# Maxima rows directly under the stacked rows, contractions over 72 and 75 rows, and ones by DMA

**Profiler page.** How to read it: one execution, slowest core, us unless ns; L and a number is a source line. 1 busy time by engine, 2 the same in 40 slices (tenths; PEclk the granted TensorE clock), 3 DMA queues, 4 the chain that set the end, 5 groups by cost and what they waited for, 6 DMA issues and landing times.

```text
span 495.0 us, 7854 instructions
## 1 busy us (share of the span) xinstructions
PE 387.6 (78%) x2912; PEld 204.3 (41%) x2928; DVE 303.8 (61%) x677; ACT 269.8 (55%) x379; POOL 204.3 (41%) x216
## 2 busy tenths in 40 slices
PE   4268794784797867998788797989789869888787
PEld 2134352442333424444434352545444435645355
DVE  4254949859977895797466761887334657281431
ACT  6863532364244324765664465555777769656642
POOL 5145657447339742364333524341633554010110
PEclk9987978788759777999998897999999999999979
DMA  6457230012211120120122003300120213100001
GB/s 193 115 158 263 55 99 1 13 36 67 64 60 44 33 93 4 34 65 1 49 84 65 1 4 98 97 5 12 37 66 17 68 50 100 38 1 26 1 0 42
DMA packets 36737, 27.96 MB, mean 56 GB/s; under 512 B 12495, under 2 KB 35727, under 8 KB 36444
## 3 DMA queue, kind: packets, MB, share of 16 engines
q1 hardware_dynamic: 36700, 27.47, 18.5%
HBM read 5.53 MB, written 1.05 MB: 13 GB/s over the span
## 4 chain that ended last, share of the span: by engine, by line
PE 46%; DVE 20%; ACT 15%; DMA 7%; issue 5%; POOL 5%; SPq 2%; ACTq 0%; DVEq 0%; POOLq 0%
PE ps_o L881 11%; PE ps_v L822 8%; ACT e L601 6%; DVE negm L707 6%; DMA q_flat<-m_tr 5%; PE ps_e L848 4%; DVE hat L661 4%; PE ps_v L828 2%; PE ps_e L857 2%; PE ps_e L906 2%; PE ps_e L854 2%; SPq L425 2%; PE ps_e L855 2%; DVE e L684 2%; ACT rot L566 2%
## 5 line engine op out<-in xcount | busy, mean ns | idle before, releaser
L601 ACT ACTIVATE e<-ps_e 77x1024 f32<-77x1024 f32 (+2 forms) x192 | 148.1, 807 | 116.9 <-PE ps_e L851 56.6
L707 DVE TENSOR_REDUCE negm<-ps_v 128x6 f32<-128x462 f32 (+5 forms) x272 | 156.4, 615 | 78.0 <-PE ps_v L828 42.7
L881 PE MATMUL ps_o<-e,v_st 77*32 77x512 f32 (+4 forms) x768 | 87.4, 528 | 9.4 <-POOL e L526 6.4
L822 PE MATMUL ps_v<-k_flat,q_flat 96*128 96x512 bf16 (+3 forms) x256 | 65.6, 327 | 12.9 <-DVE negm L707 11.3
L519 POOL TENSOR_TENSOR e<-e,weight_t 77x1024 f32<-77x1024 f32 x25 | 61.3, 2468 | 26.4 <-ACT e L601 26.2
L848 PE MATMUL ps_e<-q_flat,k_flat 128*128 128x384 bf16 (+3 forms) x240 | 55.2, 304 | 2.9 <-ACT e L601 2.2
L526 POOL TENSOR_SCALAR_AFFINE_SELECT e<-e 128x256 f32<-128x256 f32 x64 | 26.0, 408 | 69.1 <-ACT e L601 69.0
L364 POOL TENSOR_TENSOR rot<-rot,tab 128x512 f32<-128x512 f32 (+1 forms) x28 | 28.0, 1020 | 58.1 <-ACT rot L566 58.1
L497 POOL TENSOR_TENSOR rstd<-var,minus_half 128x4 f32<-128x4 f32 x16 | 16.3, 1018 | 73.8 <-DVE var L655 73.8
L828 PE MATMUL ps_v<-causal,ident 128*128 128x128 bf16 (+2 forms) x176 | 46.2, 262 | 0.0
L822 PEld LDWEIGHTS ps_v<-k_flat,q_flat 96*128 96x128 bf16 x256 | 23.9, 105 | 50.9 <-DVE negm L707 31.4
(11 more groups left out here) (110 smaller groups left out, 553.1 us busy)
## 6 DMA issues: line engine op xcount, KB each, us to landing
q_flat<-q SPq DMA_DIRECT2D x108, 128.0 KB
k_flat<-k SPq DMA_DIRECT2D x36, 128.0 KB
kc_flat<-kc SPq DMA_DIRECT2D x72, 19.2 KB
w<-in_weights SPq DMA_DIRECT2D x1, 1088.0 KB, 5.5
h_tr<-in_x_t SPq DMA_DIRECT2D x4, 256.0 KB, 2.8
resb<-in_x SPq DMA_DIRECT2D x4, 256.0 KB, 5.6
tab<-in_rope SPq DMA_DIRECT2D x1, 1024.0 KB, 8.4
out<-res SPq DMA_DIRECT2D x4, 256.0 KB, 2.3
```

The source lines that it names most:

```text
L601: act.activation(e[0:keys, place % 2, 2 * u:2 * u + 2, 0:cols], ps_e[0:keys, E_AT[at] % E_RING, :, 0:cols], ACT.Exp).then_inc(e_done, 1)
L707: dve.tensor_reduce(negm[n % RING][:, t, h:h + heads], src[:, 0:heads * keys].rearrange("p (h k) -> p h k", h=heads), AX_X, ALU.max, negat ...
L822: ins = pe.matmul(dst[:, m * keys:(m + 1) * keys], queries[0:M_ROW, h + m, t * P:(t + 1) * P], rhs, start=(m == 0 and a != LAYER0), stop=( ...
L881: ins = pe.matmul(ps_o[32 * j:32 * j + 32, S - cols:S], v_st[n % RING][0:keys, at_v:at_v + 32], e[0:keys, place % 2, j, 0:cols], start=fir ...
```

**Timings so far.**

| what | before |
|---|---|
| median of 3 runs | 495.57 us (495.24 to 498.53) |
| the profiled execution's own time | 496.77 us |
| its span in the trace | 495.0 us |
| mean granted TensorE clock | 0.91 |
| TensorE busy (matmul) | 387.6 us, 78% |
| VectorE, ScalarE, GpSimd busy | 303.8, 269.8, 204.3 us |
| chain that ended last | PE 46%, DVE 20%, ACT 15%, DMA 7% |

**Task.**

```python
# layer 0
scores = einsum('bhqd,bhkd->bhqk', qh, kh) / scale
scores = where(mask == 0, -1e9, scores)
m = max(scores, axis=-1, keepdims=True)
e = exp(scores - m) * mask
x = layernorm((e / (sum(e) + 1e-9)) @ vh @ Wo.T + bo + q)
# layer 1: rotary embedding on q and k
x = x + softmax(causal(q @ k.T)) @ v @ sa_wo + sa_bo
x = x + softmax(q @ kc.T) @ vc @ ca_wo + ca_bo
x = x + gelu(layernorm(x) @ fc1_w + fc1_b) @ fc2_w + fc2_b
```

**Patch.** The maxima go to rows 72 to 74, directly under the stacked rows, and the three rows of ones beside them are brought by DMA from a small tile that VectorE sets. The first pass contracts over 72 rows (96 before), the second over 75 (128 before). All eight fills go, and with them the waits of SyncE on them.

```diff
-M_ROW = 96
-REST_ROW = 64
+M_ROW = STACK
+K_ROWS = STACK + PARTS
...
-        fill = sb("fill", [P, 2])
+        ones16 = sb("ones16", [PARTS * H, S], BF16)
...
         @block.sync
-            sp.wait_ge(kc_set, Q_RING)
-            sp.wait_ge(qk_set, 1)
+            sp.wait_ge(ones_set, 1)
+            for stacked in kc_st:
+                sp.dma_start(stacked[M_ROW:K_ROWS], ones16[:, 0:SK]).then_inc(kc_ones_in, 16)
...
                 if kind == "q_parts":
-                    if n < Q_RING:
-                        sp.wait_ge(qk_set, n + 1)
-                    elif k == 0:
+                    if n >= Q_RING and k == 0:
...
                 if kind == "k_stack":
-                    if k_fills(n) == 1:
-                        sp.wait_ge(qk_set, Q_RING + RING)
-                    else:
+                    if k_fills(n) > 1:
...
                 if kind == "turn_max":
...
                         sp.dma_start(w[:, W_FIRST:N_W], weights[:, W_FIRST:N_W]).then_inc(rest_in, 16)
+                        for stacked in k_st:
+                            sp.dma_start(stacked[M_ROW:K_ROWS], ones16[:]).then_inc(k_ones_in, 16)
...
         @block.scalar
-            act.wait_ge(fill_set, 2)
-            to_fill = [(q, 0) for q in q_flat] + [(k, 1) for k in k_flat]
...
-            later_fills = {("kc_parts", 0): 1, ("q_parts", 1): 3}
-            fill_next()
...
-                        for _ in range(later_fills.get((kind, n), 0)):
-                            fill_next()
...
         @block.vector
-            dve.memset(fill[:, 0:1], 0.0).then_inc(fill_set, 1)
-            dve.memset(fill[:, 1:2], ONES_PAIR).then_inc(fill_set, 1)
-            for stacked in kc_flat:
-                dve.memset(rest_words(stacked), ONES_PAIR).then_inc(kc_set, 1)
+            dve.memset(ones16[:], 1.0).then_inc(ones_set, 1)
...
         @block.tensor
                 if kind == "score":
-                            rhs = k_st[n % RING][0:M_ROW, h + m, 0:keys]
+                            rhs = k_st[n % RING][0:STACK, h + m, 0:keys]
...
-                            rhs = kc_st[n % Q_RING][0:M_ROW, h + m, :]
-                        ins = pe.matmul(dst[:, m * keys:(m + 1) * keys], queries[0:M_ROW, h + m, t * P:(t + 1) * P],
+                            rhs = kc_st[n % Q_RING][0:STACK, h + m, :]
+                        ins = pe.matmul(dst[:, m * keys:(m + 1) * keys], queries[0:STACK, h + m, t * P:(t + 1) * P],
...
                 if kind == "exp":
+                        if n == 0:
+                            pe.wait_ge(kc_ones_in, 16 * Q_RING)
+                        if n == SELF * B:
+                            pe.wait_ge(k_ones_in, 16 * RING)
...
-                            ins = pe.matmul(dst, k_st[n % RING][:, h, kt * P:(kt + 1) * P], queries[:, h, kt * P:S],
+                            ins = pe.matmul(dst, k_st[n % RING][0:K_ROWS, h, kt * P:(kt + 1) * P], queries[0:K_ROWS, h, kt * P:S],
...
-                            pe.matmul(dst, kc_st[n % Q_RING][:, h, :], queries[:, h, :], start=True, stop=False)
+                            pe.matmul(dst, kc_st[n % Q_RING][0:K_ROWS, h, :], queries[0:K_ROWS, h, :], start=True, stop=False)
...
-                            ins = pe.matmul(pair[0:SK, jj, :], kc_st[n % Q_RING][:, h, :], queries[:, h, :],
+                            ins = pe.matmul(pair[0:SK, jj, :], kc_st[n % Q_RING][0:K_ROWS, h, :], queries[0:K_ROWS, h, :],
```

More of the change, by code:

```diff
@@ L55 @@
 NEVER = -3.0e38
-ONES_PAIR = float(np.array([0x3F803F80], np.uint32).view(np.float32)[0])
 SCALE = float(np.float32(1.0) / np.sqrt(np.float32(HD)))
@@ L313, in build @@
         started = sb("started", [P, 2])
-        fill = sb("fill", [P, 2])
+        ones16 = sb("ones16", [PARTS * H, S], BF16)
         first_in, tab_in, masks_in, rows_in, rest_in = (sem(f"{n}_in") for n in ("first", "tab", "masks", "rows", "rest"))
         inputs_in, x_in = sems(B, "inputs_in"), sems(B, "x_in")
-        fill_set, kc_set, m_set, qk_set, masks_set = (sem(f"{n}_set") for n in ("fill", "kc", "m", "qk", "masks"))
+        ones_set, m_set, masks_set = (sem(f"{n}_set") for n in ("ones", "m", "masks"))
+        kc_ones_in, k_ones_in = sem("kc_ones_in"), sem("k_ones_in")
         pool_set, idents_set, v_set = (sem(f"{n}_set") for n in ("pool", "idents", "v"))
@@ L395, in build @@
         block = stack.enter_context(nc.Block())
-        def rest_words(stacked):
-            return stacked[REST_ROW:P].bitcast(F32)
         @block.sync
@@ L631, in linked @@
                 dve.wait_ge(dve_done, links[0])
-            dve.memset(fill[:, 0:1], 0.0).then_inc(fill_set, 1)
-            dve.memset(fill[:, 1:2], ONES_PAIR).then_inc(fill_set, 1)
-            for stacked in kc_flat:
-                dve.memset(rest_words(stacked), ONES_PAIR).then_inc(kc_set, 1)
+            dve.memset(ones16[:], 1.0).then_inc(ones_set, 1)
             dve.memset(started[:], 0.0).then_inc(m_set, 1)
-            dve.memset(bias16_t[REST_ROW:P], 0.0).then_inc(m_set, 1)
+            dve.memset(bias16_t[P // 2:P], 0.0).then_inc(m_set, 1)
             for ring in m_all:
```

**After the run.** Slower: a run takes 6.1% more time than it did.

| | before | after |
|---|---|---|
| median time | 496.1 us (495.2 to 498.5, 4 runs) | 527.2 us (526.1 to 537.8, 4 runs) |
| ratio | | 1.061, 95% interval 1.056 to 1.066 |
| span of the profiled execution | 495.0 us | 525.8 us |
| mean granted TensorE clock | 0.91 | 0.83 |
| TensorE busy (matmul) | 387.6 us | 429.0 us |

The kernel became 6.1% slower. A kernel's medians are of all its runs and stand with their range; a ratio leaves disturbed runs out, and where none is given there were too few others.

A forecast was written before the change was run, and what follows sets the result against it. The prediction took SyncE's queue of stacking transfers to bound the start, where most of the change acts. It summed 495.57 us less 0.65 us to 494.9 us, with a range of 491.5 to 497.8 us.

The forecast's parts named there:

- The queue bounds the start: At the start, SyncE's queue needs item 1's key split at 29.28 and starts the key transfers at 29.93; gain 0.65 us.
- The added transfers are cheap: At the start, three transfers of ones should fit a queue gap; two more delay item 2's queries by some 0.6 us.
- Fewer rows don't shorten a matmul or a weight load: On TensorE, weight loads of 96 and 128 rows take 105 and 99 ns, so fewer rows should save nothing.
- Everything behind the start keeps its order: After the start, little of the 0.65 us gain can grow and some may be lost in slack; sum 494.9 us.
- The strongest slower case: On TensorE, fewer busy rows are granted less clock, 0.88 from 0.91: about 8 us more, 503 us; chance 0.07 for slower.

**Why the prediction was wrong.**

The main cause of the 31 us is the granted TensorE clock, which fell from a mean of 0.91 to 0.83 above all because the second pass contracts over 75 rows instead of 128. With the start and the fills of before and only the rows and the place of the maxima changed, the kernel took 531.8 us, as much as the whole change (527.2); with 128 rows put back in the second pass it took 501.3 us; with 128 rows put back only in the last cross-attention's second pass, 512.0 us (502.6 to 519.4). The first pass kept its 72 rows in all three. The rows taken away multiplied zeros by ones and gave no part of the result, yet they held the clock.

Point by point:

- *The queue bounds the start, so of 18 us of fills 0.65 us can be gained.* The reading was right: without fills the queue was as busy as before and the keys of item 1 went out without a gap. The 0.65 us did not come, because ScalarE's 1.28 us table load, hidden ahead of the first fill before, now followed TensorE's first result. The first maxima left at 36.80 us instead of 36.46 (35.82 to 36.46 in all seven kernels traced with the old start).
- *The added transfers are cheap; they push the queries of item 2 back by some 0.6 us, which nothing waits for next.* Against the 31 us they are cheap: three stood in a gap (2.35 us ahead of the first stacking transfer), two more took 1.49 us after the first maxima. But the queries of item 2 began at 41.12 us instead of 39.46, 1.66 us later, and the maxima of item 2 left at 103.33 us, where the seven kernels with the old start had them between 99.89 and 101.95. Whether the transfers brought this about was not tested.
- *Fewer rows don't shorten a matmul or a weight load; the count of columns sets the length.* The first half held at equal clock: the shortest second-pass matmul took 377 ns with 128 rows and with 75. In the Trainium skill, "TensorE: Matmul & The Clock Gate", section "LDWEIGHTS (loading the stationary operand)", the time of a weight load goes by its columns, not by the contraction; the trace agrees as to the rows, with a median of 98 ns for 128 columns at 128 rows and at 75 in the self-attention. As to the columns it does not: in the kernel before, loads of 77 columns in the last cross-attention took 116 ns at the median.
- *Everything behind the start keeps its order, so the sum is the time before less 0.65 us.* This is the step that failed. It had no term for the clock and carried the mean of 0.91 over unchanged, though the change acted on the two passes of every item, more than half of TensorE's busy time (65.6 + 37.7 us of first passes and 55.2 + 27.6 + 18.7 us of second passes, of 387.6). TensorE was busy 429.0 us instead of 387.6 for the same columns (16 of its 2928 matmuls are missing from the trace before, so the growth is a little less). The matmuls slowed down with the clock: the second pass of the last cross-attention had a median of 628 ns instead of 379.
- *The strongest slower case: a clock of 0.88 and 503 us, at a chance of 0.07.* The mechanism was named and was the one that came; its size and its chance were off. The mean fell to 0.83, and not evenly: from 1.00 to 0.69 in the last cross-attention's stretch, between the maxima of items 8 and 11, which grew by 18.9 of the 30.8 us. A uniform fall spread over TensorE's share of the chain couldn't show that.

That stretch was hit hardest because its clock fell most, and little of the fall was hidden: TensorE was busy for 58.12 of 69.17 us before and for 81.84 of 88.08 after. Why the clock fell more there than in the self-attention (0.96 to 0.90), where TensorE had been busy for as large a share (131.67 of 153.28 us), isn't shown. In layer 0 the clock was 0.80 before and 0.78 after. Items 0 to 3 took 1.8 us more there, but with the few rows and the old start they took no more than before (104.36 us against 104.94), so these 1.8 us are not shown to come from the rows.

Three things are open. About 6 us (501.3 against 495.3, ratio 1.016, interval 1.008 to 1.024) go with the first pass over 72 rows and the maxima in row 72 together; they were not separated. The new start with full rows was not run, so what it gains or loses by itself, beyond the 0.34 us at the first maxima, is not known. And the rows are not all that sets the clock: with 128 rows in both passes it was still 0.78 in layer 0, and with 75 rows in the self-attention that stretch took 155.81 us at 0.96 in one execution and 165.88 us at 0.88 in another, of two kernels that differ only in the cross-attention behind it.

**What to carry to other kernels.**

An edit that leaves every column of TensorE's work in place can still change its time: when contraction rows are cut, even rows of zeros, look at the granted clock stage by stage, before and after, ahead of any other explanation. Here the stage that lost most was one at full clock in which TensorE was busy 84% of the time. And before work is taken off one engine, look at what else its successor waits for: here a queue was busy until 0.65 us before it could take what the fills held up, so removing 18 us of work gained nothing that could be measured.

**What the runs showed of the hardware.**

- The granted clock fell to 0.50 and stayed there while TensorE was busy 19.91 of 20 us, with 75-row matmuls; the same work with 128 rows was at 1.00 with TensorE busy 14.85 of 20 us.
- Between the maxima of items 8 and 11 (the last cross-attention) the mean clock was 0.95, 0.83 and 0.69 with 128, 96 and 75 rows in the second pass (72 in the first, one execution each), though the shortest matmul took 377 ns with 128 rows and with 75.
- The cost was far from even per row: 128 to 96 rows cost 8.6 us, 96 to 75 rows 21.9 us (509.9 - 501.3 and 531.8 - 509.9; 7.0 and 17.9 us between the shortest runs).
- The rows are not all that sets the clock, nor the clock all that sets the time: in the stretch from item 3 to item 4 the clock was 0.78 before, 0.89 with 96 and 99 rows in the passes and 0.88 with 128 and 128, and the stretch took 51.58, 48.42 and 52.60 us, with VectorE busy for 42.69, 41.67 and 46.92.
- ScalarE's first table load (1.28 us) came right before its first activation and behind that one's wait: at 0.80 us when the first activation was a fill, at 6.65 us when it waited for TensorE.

◇ ◇ ◇

● PROBLEM DESCRIPTION:
Only lines holding the string "packets" are wanted; gather each one from the entries above.

● SOLUTION TO THIS PROBLEM:
DMA packets 36737, 27.96 MB, mean 56 GB/s; under 512 B 12495, under 2 KB 35727, under 8 KB 36444
## 3 DMA queue, kind: packets, MB, share of 16 engines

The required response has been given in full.